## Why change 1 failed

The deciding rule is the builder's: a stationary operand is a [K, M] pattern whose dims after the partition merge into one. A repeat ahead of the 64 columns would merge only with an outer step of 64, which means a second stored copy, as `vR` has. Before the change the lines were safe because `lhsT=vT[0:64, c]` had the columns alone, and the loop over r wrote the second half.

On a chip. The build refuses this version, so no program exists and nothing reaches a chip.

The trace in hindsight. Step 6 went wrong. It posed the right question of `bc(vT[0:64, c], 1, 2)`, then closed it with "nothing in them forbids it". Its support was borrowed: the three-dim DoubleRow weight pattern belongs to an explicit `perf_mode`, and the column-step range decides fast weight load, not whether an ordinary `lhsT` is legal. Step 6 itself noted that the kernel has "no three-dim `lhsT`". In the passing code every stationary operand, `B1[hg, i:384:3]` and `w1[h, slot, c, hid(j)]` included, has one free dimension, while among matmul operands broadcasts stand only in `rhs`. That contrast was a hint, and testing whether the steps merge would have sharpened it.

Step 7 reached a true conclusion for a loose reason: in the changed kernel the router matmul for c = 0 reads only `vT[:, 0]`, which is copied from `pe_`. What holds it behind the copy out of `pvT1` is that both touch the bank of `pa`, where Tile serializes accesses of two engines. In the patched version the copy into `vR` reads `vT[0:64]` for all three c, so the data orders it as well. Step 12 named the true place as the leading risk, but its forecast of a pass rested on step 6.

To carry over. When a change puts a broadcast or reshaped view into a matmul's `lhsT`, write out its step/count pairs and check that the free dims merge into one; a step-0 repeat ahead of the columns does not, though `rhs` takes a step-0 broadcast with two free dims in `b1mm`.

* * *

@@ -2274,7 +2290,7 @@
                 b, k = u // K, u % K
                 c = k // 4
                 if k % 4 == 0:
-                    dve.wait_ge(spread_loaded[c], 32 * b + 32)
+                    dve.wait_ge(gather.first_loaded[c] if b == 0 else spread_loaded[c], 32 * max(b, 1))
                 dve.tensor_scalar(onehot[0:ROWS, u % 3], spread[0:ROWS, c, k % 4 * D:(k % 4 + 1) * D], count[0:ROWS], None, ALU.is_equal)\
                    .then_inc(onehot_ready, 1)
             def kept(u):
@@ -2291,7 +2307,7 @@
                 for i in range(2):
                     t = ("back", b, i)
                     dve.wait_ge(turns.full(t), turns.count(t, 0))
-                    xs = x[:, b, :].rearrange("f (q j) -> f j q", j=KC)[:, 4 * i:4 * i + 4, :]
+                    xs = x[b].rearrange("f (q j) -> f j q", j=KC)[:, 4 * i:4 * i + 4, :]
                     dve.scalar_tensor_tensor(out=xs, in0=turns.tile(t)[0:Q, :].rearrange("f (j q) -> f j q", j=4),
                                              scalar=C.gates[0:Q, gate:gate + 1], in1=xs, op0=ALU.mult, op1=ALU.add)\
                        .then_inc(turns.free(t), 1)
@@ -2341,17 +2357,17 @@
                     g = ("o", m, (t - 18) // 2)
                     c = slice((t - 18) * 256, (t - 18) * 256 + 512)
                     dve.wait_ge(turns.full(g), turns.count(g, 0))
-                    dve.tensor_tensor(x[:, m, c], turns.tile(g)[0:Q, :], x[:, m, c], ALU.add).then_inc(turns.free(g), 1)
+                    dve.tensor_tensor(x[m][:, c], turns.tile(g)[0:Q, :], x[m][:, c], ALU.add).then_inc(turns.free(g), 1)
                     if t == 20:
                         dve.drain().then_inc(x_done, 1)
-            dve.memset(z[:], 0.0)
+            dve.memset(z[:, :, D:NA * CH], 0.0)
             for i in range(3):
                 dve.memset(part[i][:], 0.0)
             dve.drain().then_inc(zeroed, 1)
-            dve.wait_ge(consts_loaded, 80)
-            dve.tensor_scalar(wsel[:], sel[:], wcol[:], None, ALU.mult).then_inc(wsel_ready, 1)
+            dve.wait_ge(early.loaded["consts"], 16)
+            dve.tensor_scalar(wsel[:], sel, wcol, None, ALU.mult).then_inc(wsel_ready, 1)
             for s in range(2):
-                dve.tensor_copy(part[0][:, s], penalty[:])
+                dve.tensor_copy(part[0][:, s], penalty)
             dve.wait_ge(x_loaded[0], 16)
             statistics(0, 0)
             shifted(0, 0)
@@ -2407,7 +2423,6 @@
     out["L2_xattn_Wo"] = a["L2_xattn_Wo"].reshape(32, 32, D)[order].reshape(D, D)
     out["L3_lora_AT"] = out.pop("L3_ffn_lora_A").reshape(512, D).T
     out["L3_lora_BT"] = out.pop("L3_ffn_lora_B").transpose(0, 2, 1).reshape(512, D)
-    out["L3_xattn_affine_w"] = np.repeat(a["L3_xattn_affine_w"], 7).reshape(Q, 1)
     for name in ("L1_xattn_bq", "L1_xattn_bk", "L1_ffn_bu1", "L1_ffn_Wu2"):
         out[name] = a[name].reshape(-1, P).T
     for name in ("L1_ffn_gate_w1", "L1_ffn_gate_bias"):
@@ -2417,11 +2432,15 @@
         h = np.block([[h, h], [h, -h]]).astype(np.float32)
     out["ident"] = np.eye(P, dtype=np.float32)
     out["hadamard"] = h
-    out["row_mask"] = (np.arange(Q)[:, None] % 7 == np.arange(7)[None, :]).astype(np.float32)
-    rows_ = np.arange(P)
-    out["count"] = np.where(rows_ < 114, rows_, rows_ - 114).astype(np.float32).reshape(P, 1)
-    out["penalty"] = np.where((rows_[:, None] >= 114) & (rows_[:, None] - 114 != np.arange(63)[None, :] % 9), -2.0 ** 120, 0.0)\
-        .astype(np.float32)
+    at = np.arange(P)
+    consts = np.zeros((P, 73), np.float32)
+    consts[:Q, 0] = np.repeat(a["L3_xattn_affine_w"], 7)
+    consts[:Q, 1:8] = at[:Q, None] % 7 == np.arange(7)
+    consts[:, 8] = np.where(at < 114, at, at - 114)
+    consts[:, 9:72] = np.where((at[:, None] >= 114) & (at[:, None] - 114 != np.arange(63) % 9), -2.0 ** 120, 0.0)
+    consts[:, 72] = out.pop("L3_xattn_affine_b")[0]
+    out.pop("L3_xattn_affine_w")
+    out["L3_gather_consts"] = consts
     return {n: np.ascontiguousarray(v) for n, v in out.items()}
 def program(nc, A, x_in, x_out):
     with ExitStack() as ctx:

:: PROBLEM REQUIREMENTS ::
Start with the line above that contains "-2417,11 +2432,15 @@" and end with the line that contains "with ExitStack() as". Write out those lines exactly, and only those.

:: WRITTEN ANSWER ::
@@ -2417,11 +2432,15 @@
         h = np.block([[h, h], [h, -h]]).astype(np.float32)
     out["ident"] = np.eye(P, dtype=np.float32)
     out["hadamard"] = h
-    out["row_mask"] = (np.arange(Q)[:, None] % 7 == np.arange(7)[None, :]).astype(np.float32)
-    rows_ = np.arange(P)
-    out["count"] = np.where(rows_ < 114, rows_, rows_ - 114).astype(np.float32).reshape(P, 1)
-    out["penalty"] = np.where((rows_[:, None] >= 114) & (rows_[:, None] - 114 != np.arange(63)[None, :] % 9), -2.0 ** 120, 0.0)\
-        .astype(np.float32)
+    at = np.arange(P)
+    consts = np.zeros((P, 73), np.float32)
+    consts[:Q, 0] = np.repeat(a["L3_xattn_affine_w"], 7)
+    consts[:Q, 1:8] = at[:Q, None] % 7 == np.arange(7)
+    consts[:, 8] = np.where(at < 114, at, at - 114)
+    consts[:, 9:72] = np.where((at[:, None] >= 114) & (at[:, None] - 114 != np.arange(63) % 9), -2.0 ** 120, 0.0)
+    consts[:, 72] = out.pop("L3_xattn_affine_b")[0]
+    out.pop("L3_xattn_affine_w")
+    out["L3_gather_consts"] = consts
     return {n: np.ascontiguousarray(v) for n, v in out.items()}
 def program(nc, A, x_in, x_out):
     with ExitStack() as ctx:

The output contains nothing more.